A 750-mile long subduction fault along the west coast of North America, stretching from Vancouver, BC to Cape Mendocino, CA. Called a subduction "zone" because, unlike the famous San Andreas Fault or others where the fault is linear as plates slide past each other, the subduction fault is along a plane as one tectonic plate sinks beneath another. In the case of the Cascadia subduction zone, it's the remnants of the ancient Farallon Plate subducting underneath the North American Plate: the Juan de Fuca Plate in the north and the Gorda Plate in the south. See the excellent ASCII map at the Juan de Fuca Plate node.

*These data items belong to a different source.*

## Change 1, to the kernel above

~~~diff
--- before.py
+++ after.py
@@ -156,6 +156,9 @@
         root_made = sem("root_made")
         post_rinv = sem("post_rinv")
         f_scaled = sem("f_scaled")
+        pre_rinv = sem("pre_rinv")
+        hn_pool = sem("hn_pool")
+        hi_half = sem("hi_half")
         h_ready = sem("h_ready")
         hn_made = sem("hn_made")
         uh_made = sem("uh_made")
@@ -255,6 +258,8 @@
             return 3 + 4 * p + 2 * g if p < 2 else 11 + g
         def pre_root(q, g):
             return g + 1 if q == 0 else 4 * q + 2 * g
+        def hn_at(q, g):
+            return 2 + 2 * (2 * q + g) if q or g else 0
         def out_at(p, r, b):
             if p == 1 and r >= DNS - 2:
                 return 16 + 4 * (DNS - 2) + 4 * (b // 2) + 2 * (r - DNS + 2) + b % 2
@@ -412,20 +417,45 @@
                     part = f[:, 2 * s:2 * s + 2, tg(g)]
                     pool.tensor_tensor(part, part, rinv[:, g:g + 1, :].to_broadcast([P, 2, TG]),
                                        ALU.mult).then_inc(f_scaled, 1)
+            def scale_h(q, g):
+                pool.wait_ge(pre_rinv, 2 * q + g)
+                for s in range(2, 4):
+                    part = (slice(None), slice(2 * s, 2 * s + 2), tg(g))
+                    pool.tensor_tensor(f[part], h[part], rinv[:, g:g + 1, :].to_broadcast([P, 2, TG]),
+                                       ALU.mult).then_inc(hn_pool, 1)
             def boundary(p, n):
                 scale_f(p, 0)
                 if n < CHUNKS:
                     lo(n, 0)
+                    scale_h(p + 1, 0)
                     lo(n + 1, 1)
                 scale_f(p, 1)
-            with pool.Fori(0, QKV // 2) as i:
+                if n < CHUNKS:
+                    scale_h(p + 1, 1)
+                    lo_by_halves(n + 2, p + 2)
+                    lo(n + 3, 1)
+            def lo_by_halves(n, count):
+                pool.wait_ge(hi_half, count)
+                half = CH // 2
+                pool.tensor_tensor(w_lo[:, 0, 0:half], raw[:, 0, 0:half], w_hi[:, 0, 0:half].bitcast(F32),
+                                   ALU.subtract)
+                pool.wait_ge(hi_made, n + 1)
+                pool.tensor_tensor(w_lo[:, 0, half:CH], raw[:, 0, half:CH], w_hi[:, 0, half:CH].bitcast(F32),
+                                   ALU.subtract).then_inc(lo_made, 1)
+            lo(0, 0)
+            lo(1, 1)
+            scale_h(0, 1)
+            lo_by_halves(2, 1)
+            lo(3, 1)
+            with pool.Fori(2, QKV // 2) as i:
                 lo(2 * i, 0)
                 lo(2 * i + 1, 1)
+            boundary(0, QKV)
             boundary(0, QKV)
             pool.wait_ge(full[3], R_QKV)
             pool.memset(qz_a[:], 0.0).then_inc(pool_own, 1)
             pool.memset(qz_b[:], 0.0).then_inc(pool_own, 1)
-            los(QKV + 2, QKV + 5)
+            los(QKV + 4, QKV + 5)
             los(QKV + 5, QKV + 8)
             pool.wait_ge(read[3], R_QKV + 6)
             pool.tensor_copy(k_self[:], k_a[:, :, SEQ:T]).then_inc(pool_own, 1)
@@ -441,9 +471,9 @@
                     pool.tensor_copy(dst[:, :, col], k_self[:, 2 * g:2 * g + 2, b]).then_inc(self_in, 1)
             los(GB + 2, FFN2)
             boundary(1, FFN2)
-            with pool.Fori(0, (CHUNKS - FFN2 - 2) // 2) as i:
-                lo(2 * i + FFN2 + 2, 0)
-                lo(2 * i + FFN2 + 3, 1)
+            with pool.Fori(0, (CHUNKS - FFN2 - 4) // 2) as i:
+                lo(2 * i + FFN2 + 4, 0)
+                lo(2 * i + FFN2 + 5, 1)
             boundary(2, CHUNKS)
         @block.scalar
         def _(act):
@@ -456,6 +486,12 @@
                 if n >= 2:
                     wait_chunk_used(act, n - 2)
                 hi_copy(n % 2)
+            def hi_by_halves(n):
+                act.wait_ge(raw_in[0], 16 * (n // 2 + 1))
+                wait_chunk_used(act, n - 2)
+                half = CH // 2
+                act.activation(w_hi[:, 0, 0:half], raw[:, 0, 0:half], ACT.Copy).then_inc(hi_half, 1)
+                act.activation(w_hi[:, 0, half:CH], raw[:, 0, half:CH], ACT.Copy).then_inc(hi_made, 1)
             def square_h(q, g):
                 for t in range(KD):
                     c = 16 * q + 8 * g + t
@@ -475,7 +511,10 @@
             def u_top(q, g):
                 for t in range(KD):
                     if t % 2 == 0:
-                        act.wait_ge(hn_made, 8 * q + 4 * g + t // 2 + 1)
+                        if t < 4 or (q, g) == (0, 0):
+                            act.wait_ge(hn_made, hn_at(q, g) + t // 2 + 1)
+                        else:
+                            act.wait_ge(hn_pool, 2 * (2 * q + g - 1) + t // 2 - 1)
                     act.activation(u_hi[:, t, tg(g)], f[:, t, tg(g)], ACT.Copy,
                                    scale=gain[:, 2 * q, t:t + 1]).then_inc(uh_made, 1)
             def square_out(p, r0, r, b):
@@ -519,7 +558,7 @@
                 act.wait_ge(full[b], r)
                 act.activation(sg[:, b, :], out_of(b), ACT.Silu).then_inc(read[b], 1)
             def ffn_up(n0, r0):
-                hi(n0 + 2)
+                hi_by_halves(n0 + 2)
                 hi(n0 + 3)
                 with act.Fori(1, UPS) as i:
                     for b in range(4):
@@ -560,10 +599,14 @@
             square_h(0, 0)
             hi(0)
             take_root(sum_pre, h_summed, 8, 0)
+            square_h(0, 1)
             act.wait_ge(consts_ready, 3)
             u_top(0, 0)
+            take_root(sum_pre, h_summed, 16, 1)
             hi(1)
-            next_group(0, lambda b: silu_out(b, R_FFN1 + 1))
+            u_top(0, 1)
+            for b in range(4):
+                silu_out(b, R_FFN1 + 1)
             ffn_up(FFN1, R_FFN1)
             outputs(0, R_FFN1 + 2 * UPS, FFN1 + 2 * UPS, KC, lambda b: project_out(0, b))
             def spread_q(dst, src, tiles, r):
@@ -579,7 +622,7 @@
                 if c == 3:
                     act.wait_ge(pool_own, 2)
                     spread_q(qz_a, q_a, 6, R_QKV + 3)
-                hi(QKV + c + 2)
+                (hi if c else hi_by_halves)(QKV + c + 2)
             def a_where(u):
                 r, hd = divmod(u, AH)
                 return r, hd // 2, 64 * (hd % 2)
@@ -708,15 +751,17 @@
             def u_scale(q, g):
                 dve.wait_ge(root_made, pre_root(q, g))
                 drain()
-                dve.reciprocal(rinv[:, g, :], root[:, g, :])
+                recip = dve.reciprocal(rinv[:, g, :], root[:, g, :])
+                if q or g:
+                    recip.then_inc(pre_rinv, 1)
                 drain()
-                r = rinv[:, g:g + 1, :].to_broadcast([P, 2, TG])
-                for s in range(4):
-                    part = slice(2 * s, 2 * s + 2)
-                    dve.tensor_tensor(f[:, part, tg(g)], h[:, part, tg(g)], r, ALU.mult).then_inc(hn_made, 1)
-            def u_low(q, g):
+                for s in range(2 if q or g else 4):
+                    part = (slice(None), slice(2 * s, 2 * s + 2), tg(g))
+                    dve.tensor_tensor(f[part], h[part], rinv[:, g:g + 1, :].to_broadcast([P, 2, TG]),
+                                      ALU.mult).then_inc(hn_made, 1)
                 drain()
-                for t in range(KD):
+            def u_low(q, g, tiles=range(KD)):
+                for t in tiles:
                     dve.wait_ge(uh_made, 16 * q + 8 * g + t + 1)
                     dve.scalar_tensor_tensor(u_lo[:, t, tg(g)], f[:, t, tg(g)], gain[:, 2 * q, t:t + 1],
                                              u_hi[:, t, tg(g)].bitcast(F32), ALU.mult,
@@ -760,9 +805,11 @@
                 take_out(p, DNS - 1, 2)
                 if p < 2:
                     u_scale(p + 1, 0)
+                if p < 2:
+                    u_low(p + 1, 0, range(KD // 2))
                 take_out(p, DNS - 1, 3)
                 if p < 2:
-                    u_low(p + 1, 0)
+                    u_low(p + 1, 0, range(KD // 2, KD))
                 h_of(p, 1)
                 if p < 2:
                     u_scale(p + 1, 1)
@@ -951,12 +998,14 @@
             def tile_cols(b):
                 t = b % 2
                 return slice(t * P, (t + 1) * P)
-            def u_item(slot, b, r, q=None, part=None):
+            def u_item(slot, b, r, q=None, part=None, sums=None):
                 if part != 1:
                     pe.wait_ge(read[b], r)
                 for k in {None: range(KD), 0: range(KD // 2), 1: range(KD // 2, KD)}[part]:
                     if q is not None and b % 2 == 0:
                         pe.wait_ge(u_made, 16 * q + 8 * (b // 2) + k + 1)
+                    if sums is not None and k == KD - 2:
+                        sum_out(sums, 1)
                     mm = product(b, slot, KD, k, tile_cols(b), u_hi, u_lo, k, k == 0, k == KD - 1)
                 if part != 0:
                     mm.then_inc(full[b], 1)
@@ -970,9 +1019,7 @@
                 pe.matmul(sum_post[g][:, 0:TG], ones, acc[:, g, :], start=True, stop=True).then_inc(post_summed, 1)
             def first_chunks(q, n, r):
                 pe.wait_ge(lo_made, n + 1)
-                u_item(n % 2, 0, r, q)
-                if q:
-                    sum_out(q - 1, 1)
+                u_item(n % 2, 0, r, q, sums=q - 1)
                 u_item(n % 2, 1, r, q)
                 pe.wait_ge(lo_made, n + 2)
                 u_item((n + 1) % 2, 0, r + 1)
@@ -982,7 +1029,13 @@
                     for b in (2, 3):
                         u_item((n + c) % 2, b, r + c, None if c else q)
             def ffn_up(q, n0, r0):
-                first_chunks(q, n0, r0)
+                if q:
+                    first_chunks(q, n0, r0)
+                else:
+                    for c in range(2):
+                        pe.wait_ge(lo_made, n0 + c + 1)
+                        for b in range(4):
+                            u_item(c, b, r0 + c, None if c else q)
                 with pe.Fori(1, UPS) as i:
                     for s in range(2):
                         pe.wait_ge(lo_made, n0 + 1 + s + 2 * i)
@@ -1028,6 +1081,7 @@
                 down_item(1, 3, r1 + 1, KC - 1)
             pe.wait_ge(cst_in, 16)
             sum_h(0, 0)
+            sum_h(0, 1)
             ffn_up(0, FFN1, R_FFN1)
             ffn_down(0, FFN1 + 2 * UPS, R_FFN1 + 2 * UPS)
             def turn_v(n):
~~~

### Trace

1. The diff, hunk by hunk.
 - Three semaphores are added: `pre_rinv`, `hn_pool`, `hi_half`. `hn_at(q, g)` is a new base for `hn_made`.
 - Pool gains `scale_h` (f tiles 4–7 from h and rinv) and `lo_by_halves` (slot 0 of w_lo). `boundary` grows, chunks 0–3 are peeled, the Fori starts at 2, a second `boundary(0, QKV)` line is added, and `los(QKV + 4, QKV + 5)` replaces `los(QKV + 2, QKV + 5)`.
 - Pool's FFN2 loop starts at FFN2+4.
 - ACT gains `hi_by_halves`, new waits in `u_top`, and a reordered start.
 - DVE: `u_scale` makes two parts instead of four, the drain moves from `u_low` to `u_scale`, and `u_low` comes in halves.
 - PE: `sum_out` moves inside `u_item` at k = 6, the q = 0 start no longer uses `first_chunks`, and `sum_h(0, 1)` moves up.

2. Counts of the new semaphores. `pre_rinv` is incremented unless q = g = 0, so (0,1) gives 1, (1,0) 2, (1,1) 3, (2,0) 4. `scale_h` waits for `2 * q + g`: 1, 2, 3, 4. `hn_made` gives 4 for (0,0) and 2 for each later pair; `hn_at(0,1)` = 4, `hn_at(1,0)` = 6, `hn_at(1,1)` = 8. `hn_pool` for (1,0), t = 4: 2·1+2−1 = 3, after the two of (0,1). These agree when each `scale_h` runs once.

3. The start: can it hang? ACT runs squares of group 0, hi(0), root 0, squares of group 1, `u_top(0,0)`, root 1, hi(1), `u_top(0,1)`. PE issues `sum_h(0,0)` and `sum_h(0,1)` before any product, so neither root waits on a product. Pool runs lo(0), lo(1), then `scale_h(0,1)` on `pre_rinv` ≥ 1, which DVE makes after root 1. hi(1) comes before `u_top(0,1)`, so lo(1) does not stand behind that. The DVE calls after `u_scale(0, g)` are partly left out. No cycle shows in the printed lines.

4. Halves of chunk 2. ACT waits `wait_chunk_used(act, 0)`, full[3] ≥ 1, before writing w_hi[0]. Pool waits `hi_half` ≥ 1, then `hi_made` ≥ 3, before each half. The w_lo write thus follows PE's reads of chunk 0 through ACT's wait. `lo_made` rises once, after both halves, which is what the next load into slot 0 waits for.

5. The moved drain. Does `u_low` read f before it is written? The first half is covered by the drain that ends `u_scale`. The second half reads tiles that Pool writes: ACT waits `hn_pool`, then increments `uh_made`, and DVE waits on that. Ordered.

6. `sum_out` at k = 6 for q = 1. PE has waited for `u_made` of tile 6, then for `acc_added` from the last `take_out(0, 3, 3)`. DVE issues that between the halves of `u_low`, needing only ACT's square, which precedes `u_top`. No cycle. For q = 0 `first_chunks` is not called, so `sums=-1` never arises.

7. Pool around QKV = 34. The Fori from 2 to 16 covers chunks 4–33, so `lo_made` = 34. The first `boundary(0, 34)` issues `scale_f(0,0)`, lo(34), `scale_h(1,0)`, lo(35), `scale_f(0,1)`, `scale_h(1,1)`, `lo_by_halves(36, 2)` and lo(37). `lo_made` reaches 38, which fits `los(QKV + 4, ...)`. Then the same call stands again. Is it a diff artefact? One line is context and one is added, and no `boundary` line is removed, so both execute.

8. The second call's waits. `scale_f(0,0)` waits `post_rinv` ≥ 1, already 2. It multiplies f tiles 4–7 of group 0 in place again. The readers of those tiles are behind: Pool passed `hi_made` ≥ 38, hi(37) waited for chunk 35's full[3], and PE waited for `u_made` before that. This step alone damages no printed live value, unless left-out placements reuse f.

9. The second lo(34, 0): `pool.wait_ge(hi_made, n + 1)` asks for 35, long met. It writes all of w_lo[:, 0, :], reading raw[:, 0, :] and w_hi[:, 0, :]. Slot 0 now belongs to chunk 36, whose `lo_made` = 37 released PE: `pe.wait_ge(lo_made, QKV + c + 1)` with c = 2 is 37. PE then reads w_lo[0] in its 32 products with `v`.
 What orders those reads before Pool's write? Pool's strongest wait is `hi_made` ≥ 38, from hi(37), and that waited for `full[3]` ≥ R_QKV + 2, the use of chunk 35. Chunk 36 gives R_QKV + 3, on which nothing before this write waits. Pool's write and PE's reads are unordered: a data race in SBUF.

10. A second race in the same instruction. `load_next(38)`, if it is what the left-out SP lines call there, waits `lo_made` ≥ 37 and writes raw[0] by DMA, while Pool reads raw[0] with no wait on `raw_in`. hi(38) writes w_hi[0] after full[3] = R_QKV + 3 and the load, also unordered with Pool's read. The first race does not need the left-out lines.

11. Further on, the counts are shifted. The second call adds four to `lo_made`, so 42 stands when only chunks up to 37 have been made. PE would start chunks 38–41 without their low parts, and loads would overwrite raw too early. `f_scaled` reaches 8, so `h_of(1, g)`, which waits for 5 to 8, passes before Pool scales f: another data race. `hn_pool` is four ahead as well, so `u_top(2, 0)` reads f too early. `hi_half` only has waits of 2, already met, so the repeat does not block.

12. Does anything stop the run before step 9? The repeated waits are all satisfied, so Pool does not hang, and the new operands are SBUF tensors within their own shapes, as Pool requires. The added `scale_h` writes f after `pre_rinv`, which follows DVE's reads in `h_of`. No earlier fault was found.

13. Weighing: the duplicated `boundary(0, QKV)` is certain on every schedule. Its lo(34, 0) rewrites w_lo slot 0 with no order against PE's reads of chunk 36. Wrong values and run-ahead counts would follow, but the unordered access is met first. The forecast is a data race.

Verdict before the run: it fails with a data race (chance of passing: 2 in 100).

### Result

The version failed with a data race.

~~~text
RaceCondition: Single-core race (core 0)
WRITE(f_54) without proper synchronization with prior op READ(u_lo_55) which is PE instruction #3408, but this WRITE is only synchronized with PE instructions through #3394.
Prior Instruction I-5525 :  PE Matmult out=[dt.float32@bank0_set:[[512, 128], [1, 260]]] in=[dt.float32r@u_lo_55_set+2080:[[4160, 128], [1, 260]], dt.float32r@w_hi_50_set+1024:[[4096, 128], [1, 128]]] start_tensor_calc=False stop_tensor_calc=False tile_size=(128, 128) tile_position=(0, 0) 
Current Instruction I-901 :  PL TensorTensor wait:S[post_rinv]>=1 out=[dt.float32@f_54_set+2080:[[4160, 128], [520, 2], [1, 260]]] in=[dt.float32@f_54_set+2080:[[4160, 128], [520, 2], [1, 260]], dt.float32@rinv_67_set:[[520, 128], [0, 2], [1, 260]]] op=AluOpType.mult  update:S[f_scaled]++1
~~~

Diagram of the subduction zone:

              __/\__/  \_________
____________/     N. AMER. PLATE
 JUAN DE FUCA    _    \_
    PLATE       /|\     \_
                 |        \
                 |         \
    Subduction Zone------>  \
The subduction zone causes a continuous upward thrust along the coast, forming the Coast Range mountains. Also, the heat generated at the lower, farther inland parts of the zone causes rising magma, creating the volcanoes of the great Cascade Moutains.

While it was originally thought that the locked zone of the Cascadia Subduction Zone—the plane along which the plates interface—was relatively narrow, thus meaning the anticipated major "megathrust" earthquakes would tend to be smaller than in other subduction zones around the world. However, recent studies1 indicate that the zone extends farther inland than originally thought. Additionally, the zone appears to be completely locked, rather than the plates slowly sliding past each other, resulting in immense build-up of strain. This indicates that the next "big one" quake to be produced by the fault is more likely to be in the magnitude range of ~9.0 rather than ~8.0-8.5 originally thought. The last quake to strike the fault was on January 26, 1700 (as determined by a combination of carbon-dating and Japanese tsunami records), meaning that the next catastrophic earthquake will likely strike the region sometime between right about now and the year 2200.